Data ->
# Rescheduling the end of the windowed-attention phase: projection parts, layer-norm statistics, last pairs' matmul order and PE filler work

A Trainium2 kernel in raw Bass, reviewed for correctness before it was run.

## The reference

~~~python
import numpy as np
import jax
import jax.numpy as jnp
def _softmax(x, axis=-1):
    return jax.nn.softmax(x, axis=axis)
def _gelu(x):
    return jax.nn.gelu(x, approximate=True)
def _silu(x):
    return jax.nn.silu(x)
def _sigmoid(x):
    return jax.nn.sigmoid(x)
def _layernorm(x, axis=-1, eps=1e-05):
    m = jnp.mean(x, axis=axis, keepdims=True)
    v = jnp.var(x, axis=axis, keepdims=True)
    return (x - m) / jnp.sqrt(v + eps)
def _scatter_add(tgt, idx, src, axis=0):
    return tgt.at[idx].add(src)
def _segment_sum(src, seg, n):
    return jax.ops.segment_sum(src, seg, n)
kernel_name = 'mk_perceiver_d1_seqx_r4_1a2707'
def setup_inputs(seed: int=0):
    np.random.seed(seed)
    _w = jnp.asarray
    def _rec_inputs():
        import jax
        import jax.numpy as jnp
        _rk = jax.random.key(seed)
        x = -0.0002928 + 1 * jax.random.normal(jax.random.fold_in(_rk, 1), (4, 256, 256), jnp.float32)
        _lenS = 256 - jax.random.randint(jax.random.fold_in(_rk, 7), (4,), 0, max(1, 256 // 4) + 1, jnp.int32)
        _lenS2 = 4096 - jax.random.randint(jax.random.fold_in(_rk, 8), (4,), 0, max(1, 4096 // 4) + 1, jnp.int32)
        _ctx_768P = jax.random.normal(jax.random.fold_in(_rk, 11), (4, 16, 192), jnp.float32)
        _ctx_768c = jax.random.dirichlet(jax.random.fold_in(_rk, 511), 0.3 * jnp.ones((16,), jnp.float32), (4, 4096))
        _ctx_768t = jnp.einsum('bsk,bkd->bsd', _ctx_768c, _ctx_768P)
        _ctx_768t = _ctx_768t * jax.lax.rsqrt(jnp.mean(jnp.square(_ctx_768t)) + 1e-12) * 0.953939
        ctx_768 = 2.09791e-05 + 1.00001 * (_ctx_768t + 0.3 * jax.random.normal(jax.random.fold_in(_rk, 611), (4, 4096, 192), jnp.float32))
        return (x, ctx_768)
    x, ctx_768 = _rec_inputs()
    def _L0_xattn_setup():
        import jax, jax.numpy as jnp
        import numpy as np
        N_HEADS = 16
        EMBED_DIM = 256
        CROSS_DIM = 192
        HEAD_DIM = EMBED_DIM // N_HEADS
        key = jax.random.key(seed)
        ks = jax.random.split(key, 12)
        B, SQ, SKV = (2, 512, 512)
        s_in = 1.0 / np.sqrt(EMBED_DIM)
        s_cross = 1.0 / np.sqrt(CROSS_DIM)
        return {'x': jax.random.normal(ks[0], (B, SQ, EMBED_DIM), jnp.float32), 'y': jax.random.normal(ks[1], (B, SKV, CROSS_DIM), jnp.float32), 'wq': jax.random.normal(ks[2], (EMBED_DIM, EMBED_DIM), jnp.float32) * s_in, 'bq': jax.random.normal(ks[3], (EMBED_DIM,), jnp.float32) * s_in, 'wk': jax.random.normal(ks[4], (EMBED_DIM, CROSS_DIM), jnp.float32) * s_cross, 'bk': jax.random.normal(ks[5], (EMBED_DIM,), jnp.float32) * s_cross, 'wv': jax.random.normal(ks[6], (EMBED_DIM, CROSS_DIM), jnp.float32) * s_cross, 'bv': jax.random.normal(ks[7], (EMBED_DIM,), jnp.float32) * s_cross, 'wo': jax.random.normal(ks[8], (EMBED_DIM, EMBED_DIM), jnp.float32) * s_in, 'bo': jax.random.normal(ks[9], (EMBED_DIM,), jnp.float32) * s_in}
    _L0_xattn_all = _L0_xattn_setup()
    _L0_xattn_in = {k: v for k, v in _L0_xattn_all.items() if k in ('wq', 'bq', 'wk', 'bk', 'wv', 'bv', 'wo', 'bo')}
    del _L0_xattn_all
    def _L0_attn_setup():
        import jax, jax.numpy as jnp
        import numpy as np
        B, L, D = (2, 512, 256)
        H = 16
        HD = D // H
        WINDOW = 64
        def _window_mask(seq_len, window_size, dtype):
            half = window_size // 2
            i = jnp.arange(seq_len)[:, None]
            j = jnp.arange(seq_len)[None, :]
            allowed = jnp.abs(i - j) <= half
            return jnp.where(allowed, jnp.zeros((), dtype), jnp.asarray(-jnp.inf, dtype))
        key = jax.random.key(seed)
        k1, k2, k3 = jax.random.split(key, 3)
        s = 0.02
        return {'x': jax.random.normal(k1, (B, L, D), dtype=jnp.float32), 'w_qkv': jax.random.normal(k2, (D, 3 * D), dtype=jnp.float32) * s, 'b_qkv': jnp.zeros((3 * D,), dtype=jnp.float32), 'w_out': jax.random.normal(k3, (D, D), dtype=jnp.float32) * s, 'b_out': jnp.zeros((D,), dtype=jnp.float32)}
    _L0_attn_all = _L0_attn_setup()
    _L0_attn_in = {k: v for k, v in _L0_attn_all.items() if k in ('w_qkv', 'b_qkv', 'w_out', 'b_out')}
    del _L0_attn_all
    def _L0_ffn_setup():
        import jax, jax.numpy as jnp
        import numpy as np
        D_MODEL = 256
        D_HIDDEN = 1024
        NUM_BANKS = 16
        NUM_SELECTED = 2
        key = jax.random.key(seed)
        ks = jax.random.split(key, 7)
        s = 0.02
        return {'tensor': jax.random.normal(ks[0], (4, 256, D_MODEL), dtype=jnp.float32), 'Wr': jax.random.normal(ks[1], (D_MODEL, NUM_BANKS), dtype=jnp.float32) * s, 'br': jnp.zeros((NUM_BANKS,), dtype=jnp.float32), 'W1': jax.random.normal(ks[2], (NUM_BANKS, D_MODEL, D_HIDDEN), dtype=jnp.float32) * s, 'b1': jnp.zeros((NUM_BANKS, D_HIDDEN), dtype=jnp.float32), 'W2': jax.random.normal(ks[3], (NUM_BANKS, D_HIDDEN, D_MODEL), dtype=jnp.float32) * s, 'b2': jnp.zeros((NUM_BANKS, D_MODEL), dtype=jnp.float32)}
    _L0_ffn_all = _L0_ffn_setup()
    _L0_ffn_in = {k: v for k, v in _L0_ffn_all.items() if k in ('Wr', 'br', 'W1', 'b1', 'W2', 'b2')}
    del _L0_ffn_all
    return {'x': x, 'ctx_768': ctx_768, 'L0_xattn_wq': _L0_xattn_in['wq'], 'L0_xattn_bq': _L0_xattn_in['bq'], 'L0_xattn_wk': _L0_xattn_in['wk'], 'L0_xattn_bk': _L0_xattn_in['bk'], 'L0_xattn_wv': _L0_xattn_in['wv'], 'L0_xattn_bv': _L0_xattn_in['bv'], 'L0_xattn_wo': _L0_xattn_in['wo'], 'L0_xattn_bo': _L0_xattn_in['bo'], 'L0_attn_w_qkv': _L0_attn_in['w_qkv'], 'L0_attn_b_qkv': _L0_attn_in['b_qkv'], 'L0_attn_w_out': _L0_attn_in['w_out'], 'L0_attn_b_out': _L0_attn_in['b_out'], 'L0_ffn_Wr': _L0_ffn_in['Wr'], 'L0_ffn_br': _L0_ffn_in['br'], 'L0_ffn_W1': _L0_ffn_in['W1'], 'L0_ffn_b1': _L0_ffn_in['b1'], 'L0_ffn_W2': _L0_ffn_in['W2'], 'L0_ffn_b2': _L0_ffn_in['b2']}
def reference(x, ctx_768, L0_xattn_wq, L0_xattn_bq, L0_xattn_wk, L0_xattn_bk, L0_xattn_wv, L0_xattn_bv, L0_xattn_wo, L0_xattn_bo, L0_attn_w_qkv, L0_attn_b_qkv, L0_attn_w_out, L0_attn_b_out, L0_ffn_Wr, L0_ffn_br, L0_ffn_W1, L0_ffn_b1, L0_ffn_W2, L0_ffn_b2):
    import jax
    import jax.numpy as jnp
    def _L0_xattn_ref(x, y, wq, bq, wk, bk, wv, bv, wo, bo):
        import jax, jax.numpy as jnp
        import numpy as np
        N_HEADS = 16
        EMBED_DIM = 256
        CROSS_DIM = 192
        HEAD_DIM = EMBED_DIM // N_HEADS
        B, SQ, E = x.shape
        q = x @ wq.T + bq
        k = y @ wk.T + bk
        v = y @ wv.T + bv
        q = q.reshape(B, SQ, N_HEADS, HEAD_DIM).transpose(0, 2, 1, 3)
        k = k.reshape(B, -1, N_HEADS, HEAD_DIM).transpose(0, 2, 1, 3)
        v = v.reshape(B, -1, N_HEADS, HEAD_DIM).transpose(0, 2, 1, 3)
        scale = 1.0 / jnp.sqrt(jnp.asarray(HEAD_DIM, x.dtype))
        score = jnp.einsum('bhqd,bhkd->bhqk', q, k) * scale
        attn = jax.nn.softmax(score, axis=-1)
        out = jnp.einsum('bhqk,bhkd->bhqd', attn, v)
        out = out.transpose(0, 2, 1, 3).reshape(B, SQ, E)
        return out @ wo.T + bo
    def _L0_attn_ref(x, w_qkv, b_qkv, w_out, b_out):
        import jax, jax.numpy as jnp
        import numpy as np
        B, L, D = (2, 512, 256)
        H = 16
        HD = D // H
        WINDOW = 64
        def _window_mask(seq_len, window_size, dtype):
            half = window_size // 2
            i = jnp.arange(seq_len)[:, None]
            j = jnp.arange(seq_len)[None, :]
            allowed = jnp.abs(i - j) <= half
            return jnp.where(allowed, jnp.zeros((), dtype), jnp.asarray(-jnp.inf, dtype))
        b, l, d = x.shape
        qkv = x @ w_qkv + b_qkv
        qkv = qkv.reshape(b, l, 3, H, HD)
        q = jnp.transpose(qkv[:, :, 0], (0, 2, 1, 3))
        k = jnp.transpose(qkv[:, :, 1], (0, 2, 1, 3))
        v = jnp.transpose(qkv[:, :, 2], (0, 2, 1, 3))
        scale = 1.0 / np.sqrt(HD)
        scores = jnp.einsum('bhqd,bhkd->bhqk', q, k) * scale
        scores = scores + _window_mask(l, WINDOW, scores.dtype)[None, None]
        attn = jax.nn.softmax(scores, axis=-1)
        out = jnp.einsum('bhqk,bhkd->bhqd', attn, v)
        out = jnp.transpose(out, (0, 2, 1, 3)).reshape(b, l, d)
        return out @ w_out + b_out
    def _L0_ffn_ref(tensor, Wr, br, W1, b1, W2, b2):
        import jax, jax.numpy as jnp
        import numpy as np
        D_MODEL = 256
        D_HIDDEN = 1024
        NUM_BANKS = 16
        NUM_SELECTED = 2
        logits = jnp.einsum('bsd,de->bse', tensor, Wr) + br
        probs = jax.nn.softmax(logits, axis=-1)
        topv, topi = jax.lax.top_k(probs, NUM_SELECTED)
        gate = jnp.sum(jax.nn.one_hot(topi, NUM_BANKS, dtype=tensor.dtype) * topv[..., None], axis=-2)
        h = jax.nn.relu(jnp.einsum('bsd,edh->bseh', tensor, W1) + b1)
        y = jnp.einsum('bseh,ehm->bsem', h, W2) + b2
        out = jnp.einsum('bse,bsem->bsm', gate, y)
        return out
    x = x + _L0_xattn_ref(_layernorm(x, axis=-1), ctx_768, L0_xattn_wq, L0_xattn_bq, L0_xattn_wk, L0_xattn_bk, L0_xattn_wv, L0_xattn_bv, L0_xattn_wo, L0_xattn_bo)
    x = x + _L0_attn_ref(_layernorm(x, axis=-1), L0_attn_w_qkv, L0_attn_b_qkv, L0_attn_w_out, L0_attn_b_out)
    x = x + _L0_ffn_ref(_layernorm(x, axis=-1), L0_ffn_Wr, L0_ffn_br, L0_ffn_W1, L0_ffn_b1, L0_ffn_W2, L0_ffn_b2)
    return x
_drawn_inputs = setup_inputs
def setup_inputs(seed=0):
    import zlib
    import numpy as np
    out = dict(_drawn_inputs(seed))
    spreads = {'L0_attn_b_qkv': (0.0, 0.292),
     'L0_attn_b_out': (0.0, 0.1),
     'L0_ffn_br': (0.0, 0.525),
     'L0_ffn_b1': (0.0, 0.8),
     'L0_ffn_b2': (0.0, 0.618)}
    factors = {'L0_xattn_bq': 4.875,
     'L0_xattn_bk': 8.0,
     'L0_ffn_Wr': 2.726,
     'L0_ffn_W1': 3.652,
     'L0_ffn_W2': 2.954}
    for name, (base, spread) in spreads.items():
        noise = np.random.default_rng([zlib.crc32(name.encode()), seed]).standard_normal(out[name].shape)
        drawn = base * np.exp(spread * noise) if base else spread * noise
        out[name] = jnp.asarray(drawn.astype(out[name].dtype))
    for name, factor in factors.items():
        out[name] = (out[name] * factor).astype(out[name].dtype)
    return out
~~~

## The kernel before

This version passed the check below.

Directions ->
Working from the listing above, pick out every line that has "einsum" and copy it.

Task result ->
        _ctx_768t = jnp.einsum('bsk,bkd->bsd', _ctx_768c, _ctx_768P)
        score = jnp.einsum('bhqd,bhkd->bhqk', q, k) * scale
        out = jnp.einsum('bhqk,bhkd->bhqd', attn, v)
        scores = jnp.einsum('bhqd,bhkd->bhqk', q, k) * scale
        out = jnp.einsum('bhqk,bhkd->bhqd', attn, v)
        logits = jnp.einsum('bsd,de->bse', tensor, Wr) + br
        h = jax.nn.relu(jnp.einsum('bsd,edh->bseh', tensor, W1) + b1)
        y = jnp.einsum('bseh,ehm->bsem', h, W2) + b2
        out = jnp.einsum('bse,bsem->bsm', gate, y)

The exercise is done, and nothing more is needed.